Not many people would willingly take their own life, those that do likely feel they have lived through the worst and lost everything they hold dear. Let's look at the Palestinian/Israeli conflict. You're talking about 1, if not the most advanced military in the world - the IDF. They regularly kill women, children and the elderly, and no, this isn't a muslim vs jew issue. The Palestinian identity encompasses the 3 Abrahamic faiths: Jews, Christians and Muslims, many of whom are connected genetically to the ethnic Israeli jews. To take an innocent life is a crime against mankind, true believers of Islam keep this in mind at all times.
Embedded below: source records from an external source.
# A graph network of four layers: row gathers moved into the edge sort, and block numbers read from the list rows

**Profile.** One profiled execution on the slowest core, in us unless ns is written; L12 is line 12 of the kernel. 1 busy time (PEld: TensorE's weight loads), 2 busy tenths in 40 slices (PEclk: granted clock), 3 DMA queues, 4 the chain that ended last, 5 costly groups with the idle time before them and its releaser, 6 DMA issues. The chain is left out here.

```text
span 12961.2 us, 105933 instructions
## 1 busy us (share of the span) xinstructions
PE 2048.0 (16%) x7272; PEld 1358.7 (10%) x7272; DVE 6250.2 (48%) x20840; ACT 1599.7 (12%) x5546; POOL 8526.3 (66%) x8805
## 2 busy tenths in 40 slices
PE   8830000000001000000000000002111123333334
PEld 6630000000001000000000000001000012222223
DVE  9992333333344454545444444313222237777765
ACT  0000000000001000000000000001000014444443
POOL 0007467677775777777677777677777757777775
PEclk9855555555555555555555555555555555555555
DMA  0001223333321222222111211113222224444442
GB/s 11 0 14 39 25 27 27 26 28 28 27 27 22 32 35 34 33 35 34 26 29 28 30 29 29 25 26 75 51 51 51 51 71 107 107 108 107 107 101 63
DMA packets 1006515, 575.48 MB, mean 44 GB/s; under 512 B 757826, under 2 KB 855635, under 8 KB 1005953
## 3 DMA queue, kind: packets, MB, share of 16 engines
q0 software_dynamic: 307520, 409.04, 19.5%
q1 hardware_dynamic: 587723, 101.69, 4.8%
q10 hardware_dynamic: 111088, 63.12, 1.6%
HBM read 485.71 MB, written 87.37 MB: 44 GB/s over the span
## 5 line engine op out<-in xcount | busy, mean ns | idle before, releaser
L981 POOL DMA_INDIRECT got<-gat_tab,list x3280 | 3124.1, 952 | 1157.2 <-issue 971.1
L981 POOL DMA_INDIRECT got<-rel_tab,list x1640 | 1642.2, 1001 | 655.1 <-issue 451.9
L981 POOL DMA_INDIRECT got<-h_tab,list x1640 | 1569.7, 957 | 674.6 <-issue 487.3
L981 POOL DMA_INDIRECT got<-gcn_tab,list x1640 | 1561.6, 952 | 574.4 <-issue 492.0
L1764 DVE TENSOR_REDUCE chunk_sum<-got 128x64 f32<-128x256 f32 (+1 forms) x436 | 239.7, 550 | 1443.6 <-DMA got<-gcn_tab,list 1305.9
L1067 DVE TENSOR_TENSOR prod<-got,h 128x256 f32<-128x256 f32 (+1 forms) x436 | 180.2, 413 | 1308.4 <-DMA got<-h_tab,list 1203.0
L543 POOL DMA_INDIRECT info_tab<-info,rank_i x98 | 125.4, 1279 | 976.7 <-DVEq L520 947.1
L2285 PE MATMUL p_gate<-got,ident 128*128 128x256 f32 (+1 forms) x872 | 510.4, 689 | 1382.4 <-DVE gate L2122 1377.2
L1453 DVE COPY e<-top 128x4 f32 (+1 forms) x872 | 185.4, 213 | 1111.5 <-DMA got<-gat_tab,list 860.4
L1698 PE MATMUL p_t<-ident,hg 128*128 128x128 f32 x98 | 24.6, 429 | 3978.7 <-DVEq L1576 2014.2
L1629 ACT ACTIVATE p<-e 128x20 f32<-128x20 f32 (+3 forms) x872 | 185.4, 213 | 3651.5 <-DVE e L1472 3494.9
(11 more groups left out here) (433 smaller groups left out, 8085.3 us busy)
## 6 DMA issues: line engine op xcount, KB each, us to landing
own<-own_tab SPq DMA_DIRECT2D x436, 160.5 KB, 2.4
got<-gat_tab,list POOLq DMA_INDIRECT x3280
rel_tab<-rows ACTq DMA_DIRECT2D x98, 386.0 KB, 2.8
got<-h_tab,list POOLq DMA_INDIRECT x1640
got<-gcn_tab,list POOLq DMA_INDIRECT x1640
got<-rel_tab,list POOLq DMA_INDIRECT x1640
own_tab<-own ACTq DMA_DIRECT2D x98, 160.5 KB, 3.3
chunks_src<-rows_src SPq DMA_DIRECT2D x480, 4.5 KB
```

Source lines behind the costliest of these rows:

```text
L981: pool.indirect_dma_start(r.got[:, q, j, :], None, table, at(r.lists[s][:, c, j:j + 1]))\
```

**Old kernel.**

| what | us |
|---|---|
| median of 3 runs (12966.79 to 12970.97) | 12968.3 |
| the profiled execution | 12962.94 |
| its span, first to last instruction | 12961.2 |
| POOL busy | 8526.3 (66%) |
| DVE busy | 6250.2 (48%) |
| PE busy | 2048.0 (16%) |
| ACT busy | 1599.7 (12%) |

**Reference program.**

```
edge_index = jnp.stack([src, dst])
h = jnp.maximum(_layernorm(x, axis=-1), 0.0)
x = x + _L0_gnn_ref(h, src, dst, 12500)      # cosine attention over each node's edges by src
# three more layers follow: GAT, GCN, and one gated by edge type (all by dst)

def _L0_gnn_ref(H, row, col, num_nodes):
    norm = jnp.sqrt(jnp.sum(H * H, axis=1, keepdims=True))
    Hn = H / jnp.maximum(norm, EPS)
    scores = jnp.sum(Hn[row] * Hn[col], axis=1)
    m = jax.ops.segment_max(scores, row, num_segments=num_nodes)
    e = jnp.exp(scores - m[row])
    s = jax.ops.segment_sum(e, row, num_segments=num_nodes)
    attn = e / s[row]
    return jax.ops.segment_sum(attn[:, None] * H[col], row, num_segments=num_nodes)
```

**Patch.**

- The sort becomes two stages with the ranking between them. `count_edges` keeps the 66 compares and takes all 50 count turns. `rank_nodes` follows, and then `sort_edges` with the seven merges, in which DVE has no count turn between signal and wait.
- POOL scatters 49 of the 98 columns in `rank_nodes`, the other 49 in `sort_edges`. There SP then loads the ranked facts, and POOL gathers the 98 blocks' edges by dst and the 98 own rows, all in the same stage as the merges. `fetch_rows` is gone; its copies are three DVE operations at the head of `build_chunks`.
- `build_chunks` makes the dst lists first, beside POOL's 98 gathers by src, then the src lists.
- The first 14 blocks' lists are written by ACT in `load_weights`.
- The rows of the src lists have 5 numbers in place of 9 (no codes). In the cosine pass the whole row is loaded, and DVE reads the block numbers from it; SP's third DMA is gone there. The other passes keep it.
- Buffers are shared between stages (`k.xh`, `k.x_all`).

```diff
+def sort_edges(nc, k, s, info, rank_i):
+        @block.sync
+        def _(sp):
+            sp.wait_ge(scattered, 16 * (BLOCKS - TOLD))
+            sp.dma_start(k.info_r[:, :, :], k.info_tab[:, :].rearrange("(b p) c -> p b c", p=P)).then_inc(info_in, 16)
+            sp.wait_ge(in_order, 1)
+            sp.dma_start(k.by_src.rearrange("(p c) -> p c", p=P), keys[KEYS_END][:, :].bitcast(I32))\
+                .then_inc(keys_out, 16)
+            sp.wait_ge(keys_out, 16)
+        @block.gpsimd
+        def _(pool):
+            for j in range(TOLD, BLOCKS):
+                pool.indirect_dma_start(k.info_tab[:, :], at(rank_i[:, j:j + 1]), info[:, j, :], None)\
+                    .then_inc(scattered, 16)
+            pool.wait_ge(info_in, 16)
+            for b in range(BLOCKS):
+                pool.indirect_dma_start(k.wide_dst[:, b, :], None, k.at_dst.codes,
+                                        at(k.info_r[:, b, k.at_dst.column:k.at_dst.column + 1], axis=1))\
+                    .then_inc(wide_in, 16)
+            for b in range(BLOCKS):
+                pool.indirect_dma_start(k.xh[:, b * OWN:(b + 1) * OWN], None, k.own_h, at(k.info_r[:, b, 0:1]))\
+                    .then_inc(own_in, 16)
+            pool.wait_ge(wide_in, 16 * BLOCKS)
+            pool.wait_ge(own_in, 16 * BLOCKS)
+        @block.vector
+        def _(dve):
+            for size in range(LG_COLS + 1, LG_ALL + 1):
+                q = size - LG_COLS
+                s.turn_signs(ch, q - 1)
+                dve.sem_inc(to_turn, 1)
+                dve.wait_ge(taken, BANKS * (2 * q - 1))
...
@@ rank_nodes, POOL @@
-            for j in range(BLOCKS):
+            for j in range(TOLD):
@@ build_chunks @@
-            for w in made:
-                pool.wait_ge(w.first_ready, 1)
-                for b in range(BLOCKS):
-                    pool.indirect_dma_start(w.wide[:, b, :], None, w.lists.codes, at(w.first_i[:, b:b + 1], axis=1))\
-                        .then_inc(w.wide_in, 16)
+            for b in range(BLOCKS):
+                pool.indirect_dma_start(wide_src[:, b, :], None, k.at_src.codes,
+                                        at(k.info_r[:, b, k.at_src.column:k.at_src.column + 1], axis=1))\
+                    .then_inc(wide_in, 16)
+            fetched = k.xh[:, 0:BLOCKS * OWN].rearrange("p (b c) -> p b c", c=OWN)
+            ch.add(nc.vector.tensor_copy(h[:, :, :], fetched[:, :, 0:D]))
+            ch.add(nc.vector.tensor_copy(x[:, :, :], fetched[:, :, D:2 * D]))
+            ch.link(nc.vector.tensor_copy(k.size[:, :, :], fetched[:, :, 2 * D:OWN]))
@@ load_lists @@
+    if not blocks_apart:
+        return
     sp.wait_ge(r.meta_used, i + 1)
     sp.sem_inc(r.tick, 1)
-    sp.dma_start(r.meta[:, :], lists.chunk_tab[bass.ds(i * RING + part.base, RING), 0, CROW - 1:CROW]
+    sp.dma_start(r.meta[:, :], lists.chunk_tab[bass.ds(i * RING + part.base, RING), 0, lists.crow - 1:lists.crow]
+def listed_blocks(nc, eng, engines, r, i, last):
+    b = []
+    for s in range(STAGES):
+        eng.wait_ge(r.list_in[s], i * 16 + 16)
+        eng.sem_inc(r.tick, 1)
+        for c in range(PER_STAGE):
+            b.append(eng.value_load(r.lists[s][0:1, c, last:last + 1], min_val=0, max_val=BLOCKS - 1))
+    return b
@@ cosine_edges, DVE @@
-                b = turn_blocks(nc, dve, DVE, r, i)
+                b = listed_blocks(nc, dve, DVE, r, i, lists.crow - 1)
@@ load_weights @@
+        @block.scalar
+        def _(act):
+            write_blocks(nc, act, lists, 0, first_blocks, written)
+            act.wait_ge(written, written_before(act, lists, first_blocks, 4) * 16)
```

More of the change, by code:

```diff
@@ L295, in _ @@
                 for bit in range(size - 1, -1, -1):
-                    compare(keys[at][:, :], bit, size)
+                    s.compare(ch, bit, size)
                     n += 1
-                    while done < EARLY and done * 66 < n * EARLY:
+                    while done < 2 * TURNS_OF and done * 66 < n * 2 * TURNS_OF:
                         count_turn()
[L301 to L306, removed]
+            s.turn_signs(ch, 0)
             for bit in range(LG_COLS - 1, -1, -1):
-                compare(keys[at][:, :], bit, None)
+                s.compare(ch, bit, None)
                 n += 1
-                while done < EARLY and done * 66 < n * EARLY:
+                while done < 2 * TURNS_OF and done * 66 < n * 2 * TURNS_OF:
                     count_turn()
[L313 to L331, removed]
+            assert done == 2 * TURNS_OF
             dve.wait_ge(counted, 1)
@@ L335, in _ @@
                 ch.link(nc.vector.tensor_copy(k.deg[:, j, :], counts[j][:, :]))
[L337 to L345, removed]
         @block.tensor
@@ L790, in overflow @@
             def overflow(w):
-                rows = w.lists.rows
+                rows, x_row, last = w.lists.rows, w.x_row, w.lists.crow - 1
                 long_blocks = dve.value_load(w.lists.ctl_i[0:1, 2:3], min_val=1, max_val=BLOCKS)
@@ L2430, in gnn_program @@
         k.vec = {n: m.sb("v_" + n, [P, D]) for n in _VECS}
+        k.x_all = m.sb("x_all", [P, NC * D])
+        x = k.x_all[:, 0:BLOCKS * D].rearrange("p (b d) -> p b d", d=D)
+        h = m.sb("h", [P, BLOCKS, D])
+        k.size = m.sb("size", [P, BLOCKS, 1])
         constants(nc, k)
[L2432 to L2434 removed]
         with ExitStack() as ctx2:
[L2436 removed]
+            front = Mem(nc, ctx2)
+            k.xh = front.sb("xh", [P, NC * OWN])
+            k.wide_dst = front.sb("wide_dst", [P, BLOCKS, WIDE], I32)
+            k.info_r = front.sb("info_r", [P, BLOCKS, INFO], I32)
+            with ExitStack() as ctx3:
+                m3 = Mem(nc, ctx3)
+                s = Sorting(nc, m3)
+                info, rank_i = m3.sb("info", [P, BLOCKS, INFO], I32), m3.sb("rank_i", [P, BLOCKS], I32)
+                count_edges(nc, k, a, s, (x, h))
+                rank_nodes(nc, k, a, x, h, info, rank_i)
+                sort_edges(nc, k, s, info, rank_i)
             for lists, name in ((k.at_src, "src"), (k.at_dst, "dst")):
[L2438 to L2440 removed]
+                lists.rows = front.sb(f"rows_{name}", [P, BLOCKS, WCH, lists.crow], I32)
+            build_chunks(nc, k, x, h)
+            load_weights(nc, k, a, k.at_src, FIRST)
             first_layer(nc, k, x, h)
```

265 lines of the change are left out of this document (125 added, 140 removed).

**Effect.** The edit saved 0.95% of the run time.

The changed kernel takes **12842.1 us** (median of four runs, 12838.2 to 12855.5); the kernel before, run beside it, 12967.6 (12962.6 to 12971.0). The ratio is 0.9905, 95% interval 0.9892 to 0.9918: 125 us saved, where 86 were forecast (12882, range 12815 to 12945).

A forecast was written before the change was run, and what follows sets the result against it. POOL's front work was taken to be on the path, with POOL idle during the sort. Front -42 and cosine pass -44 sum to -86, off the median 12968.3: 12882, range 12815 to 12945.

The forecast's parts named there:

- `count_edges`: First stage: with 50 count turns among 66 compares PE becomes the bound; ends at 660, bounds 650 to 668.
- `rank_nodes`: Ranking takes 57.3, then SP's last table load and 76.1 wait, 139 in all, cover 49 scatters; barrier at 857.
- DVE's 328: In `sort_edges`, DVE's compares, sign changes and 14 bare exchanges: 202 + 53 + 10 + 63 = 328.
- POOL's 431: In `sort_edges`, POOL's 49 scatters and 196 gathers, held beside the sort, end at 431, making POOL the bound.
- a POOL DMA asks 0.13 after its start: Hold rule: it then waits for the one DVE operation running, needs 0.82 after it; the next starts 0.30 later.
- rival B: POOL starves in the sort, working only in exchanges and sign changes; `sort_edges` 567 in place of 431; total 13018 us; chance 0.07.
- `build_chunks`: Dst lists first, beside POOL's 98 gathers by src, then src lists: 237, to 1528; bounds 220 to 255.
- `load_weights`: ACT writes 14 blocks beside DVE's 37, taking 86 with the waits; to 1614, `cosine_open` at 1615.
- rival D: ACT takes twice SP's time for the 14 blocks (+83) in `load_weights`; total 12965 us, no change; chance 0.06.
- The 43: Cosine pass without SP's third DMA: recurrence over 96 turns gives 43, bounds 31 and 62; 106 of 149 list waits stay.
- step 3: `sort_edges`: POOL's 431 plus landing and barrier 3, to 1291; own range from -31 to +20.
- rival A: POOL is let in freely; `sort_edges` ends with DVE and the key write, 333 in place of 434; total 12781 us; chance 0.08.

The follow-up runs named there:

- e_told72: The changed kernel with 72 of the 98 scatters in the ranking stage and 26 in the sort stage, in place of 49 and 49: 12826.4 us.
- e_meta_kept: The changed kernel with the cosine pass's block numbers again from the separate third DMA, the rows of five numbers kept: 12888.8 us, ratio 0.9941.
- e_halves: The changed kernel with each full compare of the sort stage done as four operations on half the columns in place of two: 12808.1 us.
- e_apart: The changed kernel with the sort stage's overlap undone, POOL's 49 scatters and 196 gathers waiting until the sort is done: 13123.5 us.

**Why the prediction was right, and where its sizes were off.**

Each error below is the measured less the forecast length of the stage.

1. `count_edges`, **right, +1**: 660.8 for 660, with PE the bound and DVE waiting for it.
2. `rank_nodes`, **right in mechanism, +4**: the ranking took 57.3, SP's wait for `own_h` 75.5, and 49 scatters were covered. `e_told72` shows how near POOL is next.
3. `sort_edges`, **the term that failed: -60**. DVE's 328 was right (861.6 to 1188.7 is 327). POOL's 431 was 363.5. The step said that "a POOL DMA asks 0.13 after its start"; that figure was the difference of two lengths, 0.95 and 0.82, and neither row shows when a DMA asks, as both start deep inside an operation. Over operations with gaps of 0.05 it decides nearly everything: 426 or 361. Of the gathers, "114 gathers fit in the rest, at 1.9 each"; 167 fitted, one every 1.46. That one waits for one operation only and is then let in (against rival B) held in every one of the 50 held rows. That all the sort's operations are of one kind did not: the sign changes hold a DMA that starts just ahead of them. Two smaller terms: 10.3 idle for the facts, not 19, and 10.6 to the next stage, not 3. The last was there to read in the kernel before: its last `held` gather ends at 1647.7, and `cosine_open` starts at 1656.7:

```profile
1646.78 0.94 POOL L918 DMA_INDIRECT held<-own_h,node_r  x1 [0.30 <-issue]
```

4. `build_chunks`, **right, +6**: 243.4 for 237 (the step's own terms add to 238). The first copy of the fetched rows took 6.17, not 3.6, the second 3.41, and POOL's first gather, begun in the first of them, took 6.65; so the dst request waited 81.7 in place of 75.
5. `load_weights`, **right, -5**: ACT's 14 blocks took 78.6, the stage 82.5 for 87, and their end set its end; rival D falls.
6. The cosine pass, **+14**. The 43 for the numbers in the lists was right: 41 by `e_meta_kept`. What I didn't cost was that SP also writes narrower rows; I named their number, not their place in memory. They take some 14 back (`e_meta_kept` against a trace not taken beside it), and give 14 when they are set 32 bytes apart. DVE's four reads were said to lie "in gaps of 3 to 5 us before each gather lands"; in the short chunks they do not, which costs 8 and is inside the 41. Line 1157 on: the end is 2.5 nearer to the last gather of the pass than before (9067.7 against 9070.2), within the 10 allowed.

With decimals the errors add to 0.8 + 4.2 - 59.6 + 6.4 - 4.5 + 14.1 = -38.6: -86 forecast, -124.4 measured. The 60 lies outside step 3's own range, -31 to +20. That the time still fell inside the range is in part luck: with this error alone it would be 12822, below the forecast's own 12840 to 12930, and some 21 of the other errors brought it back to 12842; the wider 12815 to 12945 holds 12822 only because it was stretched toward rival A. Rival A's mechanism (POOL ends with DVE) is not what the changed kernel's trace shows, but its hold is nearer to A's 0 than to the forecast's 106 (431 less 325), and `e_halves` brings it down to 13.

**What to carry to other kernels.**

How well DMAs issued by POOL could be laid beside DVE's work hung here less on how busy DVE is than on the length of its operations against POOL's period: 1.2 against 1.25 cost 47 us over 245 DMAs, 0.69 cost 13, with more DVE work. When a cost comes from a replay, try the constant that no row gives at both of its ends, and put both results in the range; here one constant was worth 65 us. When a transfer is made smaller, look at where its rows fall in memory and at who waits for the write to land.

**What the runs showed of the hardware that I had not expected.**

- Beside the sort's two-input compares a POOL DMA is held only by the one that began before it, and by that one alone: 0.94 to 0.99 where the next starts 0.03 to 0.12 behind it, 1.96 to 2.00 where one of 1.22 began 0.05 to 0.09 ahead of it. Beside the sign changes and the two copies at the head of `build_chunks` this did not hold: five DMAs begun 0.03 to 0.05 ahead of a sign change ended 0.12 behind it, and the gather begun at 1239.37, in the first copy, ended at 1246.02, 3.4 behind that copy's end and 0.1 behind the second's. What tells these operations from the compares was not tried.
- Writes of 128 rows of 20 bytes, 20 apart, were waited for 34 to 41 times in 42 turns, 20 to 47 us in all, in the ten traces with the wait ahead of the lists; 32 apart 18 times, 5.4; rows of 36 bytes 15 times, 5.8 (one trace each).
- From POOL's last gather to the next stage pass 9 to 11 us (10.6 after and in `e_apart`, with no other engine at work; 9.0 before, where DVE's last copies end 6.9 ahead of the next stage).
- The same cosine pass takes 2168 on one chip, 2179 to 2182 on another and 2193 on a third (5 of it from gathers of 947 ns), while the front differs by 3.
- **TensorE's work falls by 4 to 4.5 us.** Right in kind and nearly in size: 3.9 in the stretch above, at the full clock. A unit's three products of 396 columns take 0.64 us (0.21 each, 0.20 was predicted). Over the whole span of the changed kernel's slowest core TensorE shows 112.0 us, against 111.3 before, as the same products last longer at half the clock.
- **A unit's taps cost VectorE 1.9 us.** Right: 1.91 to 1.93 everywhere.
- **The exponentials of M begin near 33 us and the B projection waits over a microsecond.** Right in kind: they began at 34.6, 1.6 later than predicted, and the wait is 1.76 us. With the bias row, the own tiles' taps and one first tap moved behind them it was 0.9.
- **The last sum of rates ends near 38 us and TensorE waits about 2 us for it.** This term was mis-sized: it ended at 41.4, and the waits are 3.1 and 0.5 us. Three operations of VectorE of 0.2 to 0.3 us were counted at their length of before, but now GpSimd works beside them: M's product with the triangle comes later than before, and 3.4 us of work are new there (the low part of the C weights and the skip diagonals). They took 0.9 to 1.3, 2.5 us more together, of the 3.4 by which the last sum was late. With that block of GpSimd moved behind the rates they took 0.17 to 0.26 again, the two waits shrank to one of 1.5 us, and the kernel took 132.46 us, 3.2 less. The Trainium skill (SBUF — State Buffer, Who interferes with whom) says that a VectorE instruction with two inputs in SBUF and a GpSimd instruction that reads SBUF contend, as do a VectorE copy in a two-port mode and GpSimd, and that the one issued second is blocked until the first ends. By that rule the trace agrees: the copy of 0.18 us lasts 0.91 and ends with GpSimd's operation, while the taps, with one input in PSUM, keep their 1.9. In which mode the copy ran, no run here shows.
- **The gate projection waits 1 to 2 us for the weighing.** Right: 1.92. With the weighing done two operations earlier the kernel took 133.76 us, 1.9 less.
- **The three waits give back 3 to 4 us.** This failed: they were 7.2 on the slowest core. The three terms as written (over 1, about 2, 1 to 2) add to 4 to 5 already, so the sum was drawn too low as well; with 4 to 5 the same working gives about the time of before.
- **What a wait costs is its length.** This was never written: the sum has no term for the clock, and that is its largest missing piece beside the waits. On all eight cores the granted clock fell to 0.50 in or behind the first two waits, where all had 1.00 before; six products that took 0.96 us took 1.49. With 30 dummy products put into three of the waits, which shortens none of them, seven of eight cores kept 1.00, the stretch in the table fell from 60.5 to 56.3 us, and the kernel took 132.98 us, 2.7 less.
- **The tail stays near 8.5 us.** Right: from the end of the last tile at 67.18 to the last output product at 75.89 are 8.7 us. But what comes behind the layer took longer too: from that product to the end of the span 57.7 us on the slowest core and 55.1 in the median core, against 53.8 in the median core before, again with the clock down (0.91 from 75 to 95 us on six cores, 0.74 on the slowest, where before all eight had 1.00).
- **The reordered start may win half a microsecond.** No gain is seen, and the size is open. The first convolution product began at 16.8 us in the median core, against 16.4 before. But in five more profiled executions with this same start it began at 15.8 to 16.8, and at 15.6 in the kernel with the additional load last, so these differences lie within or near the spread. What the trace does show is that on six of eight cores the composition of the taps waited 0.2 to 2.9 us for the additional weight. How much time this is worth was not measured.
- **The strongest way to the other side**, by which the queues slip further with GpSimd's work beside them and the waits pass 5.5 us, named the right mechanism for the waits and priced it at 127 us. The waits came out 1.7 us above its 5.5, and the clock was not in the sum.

Dropping bombs (Hiroshima, Nagasaki), drone strikes (Afghanistan etc.), false claims of WMD etc. are the acts of cowards e.g. the US. These methods claim many innocent lives but we call this "collateral damage" and pass it off as a tragedy of war. What gives one the right to call another a terrorist when your hands are equally dirty and bloodied? Who gives Country X the power to snap their fingers and say YZ are terrorists? The word terrorist is thrown around like a party favor after 9/11 and it's ridiculous. Jump back 3/4 of a century and Japan likely viewed the United States as monsters because of those atomic bombs. There is a fine line between heroes and villains. Most of the applauded war heroes murdered enough innocents but we defend them, "they are defending their country/our freedom/our right to eat Cheetos in PJs blah blah."

Tbh, I can't see a difference between a suicide bomber and a soldier. Both end up killing innocents regardless of intentions.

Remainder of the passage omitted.